Collective memory and the trace of man in time, captured by the forest.
An attempt to understand modern society by studying the history of a small ethnic group, the Veps.

Once upon a time, different tribes lived on the banks of the river Oyat: the Weses, the Chudes… The forest can remember how it used to be. It exists much longer than human generations. For example, pine trees can live for as long as 350 years. Mushroom mycelium binds the roots of trees, creating one living system.

The Forest remembers the times when people knew how to communicate with spirits. The Sacred Trees connected three worlds together:
The Underworld, where evil spirits and illnesses lived,
The Middle One, with humans.
and the Upper, with supreme spirits and the souls of the dead.
The Forest remembers how people used to come and talk to the trees and the souls of their ancestors. How people came from the west and the south and taught how to plow the land, burn and cut down trees. How they drove the spirits out of the lakes and proselytized. There were more people from abroad, many came unwillingly. Veps speech was heard less often. The Forest became smaller, the towns expanded. Then the Revolution came and the wood was floated down the rivers no longer by rafts, but by log, littering the river bottom. The Veps language was banned, textbooks were burned.

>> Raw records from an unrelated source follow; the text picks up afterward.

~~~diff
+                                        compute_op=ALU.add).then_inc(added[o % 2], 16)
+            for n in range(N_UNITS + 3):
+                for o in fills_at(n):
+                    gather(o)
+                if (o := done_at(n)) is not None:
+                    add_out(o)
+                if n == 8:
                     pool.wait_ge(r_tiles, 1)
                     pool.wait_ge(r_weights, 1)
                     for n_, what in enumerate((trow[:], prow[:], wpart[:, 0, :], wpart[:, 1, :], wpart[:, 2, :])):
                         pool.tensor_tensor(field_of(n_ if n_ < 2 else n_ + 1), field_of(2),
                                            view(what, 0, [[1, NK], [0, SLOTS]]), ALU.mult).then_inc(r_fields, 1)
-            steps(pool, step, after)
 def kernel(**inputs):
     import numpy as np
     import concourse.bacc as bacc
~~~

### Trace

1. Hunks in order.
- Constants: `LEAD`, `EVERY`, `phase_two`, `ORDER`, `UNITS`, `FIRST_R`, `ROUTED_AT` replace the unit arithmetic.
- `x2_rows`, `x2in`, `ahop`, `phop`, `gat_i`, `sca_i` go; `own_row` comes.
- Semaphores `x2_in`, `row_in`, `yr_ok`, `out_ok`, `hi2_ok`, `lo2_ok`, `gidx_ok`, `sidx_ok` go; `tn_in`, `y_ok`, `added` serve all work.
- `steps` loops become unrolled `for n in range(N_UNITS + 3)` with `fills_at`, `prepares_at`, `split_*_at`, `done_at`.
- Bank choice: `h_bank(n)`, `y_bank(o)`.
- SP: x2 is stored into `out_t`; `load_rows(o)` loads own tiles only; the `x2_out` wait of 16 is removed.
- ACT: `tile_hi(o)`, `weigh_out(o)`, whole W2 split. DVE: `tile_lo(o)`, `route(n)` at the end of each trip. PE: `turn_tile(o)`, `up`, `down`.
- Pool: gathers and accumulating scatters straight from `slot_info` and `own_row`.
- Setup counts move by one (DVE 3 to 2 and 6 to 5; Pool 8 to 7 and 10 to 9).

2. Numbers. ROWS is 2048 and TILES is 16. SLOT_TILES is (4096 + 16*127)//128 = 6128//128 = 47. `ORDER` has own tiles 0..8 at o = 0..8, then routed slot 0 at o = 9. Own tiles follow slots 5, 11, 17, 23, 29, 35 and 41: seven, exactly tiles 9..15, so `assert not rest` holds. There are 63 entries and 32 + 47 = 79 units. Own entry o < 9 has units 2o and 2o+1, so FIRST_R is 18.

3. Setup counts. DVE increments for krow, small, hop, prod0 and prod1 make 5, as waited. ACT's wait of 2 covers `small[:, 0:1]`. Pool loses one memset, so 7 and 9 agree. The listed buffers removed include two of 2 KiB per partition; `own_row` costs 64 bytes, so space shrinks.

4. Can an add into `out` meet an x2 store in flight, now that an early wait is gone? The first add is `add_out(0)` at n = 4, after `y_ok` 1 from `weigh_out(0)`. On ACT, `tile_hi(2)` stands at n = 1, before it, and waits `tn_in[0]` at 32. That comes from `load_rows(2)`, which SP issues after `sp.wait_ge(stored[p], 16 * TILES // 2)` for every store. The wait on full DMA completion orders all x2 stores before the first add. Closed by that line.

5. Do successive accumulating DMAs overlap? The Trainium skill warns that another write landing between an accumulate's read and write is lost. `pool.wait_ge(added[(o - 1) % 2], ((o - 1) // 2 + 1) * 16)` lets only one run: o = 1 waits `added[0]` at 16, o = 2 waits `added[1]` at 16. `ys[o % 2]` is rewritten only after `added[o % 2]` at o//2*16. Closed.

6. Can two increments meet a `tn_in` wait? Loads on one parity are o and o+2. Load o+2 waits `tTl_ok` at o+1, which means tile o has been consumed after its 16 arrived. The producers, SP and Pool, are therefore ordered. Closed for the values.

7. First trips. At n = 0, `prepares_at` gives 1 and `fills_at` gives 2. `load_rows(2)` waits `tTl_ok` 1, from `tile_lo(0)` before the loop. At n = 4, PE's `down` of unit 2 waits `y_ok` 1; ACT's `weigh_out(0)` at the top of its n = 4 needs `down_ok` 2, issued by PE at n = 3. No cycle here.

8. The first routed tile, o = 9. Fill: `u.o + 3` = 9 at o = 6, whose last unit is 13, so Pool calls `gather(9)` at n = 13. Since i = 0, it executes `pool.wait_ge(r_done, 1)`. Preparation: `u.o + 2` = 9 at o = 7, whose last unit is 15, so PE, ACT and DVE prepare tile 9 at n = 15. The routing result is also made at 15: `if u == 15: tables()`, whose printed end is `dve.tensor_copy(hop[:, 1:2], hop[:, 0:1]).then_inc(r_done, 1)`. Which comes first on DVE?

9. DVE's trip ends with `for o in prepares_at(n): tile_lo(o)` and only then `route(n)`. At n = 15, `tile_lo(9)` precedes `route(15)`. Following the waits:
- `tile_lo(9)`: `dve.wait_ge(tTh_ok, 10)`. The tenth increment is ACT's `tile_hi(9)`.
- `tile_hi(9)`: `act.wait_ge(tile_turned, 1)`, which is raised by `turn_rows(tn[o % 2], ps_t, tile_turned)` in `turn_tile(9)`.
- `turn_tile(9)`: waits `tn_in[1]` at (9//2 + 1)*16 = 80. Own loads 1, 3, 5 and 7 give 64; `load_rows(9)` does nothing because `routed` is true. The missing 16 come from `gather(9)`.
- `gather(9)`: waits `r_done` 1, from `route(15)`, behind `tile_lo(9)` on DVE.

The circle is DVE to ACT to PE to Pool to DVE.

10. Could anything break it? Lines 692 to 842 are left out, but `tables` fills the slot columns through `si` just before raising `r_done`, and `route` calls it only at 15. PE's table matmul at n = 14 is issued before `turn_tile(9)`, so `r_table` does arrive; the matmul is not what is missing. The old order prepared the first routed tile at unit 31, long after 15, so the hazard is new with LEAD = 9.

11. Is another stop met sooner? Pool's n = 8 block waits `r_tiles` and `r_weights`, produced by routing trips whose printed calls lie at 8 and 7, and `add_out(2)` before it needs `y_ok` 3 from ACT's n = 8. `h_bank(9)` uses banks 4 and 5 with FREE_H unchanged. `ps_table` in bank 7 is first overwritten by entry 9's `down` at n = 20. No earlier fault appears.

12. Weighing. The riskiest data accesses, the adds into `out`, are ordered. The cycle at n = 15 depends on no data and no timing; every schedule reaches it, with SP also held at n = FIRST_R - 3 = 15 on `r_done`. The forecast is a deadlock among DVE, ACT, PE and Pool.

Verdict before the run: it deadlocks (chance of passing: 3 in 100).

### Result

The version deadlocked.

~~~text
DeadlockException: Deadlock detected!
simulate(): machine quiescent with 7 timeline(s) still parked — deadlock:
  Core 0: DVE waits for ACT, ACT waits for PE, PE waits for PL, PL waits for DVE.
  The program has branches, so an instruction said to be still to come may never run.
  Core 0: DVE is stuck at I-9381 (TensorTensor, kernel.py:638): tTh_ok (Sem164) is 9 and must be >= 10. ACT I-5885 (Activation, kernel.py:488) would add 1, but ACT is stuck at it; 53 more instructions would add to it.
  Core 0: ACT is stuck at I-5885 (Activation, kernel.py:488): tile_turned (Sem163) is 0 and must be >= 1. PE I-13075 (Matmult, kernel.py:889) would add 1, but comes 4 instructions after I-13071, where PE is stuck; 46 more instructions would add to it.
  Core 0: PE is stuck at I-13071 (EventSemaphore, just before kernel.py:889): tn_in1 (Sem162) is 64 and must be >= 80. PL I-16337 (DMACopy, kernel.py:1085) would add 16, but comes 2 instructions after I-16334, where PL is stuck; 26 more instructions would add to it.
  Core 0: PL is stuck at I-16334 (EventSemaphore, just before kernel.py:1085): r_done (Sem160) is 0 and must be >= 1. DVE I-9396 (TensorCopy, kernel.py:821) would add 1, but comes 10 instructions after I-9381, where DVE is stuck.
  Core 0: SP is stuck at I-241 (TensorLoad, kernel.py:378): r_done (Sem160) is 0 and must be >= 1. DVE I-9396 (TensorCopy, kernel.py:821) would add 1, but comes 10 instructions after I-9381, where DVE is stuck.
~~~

And then the War happened. The trees were wrapped in barbed wire, they were shot at, they were used to build fortifications and crossings, and they were set on fire and torn up with shells. The earth was soaked in blood of thousands of people who lay beneath the roots and who became part of the Forest, part of the memory and part of this land.
New people came and began to build their world. They were building,
not knowing to whom the land belonged and how to talk to the Forest.

The Forest still remembers.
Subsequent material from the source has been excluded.